EXCERPTED DATA ->
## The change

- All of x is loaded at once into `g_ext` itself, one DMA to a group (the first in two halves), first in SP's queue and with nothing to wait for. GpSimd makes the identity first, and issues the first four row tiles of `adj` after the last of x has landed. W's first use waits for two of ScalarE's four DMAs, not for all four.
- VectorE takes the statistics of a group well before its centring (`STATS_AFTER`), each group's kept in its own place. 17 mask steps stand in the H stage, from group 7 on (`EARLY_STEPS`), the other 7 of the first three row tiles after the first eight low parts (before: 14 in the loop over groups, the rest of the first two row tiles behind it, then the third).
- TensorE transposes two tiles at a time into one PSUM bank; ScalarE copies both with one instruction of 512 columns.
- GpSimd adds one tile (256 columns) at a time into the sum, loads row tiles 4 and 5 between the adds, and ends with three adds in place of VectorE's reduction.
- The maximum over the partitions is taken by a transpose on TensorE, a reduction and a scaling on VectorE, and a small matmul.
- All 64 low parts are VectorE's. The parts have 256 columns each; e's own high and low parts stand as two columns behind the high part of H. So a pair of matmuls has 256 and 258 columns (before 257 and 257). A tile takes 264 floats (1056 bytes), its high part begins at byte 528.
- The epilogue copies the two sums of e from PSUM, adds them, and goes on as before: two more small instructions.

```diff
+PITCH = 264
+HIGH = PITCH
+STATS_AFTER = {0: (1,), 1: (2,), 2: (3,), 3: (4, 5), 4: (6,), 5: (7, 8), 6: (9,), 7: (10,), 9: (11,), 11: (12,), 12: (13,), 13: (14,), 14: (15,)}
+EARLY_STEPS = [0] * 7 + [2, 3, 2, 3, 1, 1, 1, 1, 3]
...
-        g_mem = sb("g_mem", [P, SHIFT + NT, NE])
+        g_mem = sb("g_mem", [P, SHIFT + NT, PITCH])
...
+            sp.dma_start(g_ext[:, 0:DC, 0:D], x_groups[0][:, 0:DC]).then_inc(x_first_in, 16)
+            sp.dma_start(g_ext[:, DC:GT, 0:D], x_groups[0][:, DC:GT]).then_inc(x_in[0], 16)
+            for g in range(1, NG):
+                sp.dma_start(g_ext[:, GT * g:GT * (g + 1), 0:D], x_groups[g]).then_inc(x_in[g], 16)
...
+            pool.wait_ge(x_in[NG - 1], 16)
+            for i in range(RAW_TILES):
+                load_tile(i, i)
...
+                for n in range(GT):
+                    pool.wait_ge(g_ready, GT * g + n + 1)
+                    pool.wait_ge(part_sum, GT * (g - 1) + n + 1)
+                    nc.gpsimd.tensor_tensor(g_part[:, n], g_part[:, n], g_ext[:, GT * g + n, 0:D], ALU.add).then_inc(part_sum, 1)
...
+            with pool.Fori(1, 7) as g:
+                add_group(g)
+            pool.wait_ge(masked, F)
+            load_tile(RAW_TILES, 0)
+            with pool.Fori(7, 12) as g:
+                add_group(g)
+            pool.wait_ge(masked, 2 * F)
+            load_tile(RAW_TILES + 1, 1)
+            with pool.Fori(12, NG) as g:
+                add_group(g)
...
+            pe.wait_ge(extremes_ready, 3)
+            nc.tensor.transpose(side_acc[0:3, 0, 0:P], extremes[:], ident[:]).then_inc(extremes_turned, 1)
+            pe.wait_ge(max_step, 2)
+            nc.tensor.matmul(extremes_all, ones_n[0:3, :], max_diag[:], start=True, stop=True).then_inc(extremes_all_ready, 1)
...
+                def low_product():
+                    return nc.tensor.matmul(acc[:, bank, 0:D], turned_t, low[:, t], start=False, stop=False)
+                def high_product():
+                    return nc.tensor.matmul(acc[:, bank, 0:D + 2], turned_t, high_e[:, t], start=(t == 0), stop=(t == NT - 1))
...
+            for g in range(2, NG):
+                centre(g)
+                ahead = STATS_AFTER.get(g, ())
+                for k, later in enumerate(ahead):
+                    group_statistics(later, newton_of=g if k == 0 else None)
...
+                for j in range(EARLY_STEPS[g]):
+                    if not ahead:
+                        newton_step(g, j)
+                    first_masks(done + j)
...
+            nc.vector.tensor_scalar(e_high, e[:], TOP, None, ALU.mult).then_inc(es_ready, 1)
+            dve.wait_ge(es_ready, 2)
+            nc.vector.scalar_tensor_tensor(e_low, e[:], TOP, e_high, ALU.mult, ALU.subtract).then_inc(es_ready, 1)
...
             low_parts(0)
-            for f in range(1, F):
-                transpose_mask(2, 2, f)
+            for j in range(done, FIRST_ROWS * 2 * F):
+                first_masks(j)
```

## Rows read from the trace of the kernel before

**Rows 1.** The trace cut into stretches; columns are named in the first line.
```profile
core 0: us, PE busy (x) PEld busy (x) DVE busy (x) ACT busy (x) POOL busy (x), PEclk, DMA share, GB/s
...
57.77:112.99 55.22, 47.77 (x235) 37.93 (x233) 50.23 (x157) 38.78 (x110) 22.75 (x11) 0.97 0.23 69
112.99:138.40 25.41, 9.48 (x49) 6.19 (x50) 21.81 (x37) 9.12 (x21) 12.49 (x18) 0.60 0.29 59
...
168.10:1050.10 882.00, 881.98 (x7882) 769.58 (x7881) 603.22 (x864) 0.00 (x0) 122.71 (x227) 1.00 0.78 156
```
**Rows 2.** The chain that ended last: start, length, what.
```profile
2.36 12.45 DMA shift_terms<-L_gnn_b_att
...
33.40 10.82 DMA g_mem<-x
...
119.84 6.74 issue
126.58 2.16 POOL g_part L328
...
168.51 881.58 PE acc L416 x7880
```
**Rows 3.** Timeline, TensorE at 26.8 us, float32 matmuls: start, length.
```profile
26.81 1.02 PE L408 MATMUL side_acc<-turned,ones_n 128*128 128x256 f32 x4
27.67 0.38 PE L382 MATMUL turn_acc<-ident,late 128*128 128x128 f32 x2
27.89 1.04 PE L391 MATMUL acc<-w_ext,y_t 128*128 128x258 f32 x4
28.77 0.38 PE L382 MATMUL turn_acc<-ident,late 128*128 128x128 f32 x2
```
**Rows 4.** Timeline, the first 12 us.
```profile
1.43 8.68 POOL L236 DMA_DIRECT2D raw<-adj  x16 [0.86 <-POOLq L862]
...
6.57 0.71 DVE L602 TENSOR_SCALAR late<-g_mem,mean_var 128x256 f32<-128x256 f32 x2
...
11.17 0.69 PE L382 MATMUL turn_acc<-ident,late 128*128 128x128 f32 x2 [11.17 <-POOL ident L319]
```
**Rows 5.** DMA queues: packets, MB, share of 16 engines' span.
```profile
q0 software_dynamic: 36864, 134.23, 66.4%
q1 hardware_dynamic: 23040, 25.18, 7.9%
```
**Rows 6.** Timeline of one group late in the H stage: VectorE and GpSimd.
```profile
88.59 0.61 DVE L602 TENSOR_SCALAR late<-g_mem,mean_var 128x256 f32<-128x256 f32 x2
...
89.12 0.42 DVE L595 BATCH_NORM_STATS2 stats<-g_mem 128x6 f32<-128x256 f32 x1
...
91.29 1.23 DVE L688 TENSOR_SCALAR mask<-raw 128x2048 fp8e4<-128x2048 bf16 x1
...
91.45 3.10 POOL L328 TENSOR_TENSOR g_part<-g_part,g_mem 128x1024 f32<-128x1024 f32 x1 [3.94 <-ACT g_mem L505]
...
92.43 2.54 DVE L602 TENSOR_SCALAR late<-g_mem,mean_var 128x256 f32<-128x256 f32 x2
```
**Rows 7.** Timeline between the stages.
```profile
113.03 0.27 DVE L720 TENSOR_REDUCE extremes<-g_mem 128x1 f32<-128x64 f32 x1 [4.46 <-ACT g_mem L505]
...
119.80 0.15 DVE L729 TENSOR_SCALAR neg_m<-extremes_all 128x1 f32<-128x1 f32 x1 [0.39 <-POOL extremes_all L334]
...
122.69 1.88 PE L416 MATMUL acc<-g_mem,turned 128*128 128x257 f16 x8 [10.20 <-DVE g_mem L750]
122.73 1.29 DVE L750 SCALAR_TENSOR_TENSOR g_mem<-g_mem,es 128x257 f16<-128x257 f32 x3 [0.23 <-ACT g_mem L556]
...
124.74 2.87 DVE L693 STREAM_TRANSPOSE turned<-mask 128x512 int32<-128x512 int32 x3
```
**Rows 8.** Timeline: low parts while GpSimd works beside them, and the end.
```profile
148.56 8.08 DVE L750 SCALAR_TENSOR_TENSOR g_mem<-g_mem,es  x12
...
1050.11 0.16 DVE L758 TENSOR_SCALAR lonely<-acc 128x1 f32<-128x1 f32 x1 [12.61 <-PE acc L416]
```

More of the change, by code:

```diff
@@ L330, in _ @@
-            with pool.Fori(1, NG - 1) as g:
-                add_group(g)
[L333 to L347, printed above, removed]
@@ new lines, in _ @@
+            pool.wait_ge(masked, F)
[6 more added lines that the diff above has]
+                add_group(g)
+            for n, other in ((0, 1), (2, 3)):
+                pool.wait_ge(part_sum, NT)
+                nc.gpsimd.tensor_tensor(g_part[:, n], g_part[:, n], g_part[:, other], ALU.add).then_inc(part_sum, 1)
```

WORK TO COMPLETE -> For the string "other", go through the entries above and copy each line where it occurs.

EXERCISE RESULT ->
- VectorE takes the statistics of a group well before its centring (`STATS_AFTER`), each group's kept in its own place. 17 mask steps stand in the H stage, from group 7 on (`EARLY_STEPS`), the other 7 of the first three row tiles after the first eight low parts (before: 14 in the loop over groups, the rest of the first two row tiles behind it, then the third).
+            for n, other in ((0, 1), (2, 3)):
+                nc.gpsimd.tensor_tensor(g_part[:, n], g_part[:, n], g_part[:, other], ALU.add).then_inc(part_sum, 1)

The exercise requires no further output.